Limit download to only first page?

Started by End User, September 16, 2016, 12:27:53 AM

Previous topic - Next topic

End User

Hello!

I would like to scan several news sites regularly.
But I don't want to download entire sites.

How should I limit my project to download only first pages of several sites?
(I have a list of URLs)

I tried to read documentation, but this question was not explained there.

Thank you!

Richard Moss

Hello,

Thanks for the question and welcome to the forums. And sorry for the delay in responding, I'm not allocating much time for support requests at the moment! Unfortunately, I have to concede a bit of defeat here - it's not a use case I originally considered, and the software makes it remarkably difficult to achieve - I spent a bit of time trying, but the software is a little bit stubborn in this regard - if you add a rule to exclude everything, then it doesn't matter if you add a rule to say include something, it ignores it.

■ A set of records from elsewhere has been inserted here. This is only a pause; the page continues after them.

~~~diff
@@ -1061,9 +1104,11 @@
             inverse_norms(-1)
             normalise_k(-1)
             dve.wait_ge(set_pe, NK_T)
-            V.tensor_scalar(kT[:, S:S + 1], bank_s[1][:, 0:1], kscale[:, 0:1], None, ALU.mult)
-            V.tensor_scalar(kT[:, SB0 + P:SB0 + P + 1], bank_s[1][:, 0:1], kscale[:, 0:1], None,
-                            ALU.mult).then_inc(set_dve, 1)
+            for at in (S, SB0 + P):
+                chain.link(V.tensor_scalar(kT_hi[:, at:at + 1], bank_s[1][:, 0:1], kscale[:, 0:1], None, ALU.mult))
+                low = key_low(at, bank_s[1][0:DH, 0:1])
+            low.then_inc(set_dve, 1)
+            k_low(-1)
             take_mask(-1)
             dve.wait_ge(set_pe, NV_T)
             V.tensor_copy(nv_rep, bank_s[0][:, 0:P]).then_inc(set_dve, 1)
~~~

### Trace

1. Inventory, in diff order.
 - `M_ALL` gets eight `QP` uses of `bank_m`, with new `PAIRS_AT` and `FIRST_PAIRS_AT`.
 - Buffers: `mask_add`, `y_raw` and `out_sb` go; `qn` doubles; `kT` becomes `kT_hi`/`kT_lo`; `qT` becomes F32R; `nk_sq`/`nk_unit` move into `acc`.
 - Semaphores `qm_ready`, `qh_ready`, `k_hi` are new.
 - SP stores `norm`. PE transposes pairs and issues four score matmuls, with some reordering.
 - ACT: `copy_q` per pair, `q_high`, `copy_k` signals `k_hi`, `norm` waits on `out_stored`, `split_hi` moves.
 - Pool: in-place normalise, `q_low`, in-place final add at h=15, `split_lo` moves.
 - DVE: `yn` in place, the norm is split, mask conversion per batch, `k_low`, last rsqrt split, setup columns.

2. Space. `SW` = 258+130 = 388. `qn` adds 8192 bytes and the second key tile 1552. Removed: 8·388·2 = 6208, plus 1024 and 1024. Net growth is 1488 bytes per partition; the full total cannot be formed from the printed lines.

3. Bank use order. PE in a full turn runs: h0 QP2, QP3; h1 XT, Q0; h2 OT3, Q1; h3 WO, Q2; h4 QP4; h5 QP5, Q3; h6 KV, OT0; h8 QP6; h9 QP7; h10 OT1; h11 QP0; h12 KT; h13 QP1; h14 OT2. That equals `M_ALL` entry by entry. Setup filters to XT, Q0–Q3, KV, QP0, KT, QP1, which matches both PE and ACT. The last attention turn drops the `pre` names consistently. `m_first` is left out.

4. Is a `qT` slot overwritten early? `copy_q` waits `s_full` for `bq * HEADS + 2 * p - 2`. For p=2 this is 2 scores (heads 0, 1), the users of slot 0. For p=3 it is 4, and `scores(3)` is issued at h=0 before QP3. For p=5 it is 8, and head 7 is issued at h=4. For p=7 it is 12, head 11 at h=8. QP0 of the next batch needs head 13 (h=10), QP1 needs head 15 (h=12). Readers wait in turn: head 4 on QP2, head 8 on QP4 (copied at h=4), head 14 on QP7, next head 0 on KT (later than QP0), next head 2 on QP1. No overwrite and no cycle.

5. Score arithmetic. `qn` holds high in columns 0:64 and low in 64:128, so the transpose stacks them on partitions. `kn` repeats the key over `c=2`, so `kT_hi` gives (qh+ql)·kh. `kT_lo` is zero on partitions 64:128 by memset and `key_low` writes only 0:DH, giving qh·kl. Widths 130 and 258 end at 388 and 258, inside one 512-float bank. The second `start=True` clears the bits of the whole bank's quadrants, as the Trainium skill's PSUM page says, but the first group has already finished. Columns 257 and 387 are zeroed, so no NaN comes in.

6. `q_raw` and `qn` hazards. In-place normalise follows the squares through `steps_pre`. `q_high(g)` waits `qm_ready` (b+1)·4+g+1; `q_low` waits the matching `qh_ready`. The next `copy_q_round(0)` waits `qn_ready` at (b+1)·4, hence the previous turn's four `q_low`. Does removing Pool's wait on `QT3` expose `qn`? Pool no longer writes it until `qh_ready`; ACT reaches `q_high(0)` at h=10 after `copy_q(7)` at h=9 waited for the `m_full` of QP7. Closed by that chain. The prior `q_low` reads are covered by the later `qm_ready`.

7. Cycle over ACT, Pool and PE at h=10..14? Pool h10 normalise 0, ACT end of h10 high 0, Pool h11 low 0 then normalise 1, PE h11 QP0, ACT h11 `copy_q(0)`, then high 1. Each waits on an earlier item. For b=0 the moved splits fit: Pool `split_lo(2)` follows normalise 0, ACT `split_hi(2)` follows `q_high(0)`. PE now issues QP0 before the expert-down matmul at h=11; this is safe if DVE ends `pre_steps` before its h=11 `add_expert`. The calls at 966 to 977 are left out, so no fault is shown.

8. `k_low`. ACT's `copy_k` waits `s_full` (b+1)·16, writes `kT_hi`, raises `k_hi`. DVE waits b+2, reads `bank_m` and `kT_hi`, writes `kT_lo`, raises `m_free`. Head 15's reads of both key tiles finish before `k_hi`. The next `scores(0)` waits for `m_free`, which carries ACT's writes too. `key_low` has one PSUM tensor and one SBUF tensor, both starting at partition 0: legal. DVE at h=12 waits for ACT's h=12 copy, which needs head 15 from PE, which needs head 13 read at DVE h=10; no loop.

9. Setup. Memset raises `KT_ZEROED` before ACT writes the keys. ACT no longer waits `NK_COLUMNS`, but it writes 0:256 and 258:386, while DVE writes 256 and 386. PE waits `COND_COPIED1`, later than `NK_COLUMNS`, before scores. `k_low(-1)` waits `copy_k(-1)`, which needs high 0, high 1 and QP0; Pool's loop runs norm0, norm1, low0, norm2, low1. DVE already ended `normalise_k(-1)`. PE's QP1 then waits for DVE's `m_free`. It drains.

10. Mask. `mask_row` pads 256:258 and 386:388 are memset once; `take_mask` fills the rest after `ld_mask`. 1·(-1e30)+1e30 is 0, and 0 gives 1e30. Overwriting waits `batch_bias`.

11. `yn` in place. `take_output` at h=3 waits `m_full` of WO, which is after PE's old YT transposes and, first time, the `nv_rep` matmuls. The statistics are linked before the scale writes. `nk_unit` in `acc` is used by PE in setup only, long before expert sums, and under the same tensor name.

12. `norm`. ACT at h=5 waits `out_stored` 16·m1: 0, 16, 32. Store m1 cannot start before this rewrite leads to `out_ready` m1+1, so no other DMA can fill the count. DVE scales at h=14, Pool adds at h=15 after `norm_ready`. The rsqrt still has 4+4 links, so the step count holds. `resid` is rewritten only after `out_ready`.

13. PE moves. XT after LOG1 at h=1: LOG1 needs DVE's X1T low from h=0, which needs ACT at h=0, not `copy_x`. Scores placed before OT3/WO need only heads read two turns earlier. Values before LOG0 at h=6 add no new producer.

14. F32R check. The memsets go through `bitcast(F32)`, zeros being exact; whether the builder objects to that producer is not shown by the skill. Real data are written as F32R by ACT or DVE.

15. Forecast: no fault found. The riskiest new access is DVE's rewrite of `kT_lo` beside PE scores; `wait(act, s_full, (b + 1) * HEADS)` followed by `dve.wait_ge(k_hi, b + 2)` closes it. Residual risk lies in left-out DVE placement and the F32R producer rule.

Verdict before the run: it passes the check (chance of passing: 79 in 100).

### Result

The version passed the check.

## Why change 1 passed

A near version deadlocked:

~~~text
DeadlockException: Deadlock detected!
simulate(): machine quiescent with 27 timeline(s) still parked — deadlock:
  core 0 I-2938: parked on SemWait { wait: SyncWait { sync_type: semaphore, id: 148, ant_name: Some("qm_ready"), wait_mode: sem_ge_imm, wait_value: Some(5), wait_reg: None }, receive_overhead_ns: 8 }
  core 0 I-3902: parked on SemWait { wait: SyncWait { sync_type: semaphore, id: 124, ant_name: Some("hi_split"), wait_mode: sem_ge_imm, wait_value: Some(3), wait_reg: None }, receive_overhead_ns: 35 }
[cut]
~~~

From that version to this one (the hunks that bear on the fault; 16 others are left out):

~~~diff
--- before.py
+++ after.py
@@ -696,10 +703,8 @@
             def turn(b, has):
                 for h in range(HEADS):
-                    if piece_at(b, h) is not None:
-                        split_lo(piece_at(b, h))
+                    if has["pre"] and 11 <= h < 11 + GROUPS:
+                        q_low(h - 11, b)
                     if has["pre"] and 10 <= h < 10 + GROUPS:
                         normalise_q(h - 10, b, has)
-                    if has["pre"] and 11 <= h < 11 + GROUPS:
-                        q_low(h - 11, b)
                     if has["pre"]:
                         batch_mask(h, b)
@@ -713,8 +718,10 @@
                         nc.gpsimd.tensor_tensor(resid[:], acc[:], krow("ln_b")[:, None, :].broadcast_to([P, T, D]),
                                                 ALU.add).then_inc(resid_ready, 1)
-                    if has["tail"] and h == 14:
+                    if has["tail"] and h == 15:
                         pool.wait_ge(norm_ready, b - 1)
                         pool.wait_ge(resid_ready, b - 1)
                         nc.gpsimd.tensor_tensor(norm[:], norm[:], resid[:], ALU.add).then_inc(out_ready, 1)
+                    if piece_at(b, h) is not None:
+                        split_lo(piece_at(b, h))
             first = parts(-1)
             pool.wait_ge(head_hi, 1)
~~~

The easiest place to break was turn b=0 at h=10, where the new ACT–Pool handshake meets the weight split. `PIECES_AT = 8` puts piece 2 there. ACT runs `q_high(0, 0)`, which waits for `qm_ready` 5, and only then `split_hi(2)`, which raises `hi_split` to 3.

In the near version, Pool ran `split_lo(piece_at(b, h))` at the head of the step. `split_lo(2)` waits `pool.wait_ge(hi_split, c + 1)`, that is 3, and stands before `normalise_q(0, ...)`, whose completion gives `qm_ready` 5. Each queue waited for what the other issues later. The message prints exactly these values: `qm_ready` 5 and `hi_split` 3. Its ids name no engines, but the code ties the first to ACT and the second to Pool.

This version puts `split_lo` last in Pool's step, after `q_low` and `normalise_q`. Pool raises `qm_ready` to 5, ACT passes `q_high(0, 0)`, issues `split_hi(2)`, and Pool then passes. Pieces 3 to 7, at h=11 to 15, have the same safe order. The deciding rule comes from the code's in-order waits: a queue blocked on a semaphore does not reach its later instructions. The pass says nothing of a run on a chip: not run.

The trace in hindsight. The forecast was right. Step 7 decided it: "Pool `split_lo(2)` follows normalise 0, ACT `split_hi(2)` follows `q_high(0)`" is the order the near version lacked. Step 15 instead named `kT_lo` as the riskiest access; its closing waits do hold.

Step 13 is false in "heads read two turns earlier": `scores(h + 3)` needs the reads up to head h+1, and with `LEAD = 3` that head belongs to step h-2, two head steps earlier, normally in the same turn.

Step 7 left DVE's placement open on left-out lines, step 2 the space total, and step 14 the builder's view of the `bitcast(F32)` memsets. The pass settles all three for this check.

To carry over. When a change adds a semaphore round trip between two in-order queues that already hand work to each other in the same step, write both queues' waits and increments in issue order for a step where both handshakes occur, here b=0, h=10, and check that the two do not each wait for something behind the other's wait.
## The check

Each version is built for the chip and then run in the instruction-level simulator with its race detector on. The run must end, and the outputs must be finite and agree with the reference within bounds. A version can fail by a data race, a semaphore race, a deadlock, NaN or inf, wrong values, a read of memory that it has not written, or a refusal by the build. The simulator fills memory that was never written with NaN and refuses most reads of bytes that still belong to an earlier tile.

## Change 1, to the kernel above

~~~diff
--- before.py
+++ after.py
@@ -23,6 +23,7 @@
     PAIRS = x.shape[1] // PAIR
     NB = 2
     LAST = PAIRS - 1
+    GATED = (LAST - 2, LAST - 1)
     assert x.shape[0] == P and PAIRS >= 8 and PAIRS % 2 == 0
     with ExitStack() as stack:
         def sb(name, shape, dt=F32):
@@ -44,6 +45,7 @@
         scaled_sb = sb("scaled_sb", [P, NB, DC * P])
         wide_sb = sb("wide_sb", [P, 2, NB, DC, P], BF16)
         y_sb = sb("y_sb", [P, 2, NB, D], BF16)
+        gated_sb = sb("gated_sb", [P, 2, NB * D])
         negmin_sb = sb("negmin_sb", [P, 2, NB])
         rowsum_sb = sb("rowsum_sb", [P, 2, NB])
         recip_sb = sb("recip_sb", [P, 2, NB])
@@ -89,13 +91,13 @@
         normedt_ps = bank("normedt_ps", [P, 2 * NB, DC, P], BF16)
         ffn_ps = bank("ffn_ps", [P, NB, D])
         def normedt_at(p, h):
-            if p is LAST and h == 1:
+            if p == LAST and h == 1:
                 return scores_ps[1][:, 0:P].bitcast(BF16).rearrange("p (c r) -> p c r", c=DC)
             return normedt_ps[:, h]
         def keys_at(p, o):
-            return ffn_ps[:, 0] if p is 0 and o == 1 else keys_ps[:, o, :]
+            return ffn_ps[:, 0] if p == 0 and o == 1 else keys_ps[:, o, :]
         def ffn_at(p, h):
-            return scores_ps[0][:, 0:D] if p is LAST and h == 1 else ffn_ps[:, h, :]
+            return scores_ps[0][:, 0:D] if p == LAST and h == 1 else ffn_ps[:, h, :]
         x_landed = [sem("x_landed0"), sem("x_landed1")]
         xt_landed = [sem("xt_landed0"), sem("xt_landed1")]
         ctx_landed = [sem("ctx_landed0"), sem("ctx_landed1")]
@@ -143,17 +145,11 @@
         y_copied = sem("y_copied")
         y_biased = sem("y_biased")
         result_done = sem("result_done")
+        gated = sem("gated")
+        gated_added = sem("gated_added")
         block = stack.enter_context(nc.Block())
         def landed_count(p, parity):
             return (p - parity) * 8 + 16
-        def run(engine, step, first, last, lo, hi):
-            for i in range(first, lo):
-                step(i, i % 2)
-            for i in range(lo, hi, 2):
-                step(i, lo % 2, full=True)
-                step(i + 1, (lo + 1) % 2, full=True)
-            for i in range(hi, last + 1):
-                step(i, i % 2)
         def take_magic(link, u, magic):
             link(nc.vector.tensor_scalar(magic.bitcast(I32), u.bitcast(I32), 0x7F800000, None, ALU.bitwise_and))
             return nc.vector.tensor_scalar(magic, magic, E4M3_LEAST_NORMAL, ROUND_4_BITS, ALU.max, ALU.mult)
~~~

Unhelpful :(

You could add rules to exclude all top level pages, but that is time consuming and isn't future proof if the site's structure changes. There's a hacked in level flag which is used by Quick Scan, but as it was just a hack I never exposed it via the front end for normal use.

If you *only* want to download a single page and no other resources at all, you could use the command line version easily enough, using something similar to the below:

wcopy http://www.cyotek.com /o download.html

You could then stick multiple calls to this in a batch file to download the URL list you mentioned. However, this doesn't perform any remapping - it's a direct download only.

I will make sure to include this scenario when I finally get WebCopy's rule system overhauled, so thank you for the suggestion. I hope the above information helps, if not please let me know.

Regards;
Richard Moss
Read "Before You Post" before posting (https://forums.cyotek.com/cyotek-webcopy/before-you-post/). Do not send me private messages. Do not expect instant replies.

All responses are hand crafted. No AI involved. Possibly no I either.

End User

G'day!

It's good to hear that the product is growing in functionality!

I'll stick around to be informed ::)

Meanwhile, gonna try to get wget for Windows :D

Thank you!

Richard Moss

Hello

Thanks for the follow up. I'm sorry that WebCopy wasn't suitable for your needs, but thanks for the feedback which will hopefully improve the product for future users.

Regards;
Richard Moss
Read "Before You Post" before posting (https://forums.cyotek.com/cyotek-webcopy/before-you-post/). Do not send me private messages. Do not expect instant replies.

All responses are hand crafted. No AI involved. Possibly no I either.